3. The Sound and the Fury - This is the better of the top three, but the other two just left me smitten the way a book you don't know much about does to you. I knew this would be good going in and it didn't disappoint. Don't let Faulkner scare you, there is nothing to be afraid of.
2. The Master and Margarita - I just loved the humor in it. UMassians, if you even exist in the world anymore, do not pass up the chance to take a class with it's translator, Prof. Burgen in the Russian dept. Umass authorities: think twice before not allowing someone to get english credit for spending a semester reading Tolstoy with this gifted translator like you did to me. I couldn't justify spending so much time and effort - literally thousands of pages - on one class that wouldn't count towards my major and it is one of the things I really regret about college, especially after reading this book.
1. Cold Comfort Farm - I think I read this whole book with a smile on my face. It isn't the best written on the list. I won't even think about the ending as I'm giving it the #1 slot, but there was just something about this book that I really, really loved. It was so funny and sweet.
Honorable Mention: Jesus' Son. It probably should be #1, it is brilliantly written. Denis Johnson feels like a real writer in our time.
A Word about MFK Fisher: It isn't fair to rank her, because her work wasn't read for the same reasons as novels, etc. She is one of the best writers I've come across in recent years. Completely passionate about food, completely pretentious, extremely witty and wise. She is the reason I want to study food writing.

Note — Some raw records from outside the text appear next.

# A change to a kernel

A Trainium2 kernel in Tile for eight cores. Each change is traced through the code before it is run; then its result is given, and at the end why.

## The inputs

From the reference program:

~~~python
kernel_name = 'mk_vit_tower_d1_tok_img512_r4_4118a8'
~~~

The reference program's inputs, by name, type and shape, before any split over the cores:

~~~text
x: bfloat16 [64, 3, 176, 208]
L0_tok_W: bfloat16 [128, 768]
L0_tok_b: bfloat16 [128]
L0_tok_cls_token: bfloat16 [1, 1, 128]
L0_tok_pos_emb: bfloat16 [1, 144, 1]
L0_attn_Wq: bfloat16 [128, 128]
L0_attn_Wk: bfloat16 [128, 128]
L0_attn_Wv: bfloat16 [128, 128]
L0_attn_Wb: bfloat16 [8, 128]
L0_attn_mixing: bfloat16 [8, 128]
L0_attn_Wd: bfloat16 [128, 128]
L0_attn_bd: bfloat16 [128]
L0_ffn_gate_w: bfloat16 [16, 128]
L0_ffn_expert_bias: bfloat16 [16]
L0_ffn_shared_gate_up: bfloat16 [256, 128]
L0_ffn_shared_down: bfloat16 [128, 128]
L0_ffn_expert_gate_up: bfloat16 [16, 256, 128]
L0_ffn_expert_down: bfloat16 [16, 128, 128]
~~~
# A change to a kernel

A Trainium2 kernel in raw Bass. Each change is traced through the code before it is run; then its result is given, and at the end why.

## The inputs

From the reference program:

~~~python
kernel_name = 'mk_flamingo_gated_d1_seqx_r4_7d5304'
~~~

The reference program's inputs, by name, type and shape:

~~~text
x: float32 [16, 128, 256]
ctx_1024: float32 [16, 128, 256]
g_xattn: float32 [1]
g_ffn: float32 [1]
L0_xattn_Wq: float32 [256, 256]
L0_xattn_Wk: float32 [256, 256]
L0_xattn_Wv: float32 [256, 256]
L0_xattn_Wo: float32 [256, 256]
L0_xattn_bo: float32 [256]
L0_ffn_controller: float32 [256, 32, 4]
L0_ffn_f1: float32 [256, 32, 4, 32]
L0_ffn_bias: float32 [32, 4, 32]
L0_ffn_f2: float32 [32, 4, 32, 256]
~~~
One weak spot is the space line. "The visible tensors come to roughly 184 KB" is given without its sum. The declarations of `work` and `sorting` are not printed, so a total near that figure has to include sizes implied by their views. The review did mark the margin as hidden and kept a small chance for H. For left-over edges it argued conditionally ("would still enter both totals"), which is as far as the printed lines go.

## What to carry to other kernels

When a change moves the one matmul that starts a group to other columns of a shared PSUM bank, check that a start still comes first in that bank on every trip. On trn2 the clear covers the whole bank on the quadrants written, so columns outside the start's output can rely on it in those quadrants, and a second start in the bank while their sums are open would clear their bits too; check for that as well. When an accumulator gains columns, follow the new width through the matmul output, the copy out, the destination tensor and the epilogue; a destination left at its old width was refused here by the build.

Bottom 5 Books Read in 2008:
5. Middlemarch - Boring.
4. Moby Dick - Wasted precious hours of my life. This is the only time I ever felt that a Reader's Digest Condensed may have been a better idea. It just went on and on. Hardly any of it was actually story, it was mostly antiquated scientific info on whales and other sea mammals. It felt so choppy and so, so long. I read this during the week of my wedding. Why?
3. The Story of Edgar Sawtelle - the first 150 pages were really well done. After that, it got strange and weird and transparent.
2. Can't think of one that really got under my skin enough to list, but this needs to be #1:
1. Twilight - This book sucked big time. What terrible writing. I read it for work, in attempt to get hip to what the kids are reading these days (I feel old). I keep telling myself that I should calm down, that it's written for teenagers. But then I think that I wouldn't have been so easily fooled as a teen reader. Why are kids reading such crappy books? The movie was just as bad. It was cringe-worthy. Saw that for work, too, and seriously eyed the book I had in my handbag the whole time. Kids, read something better.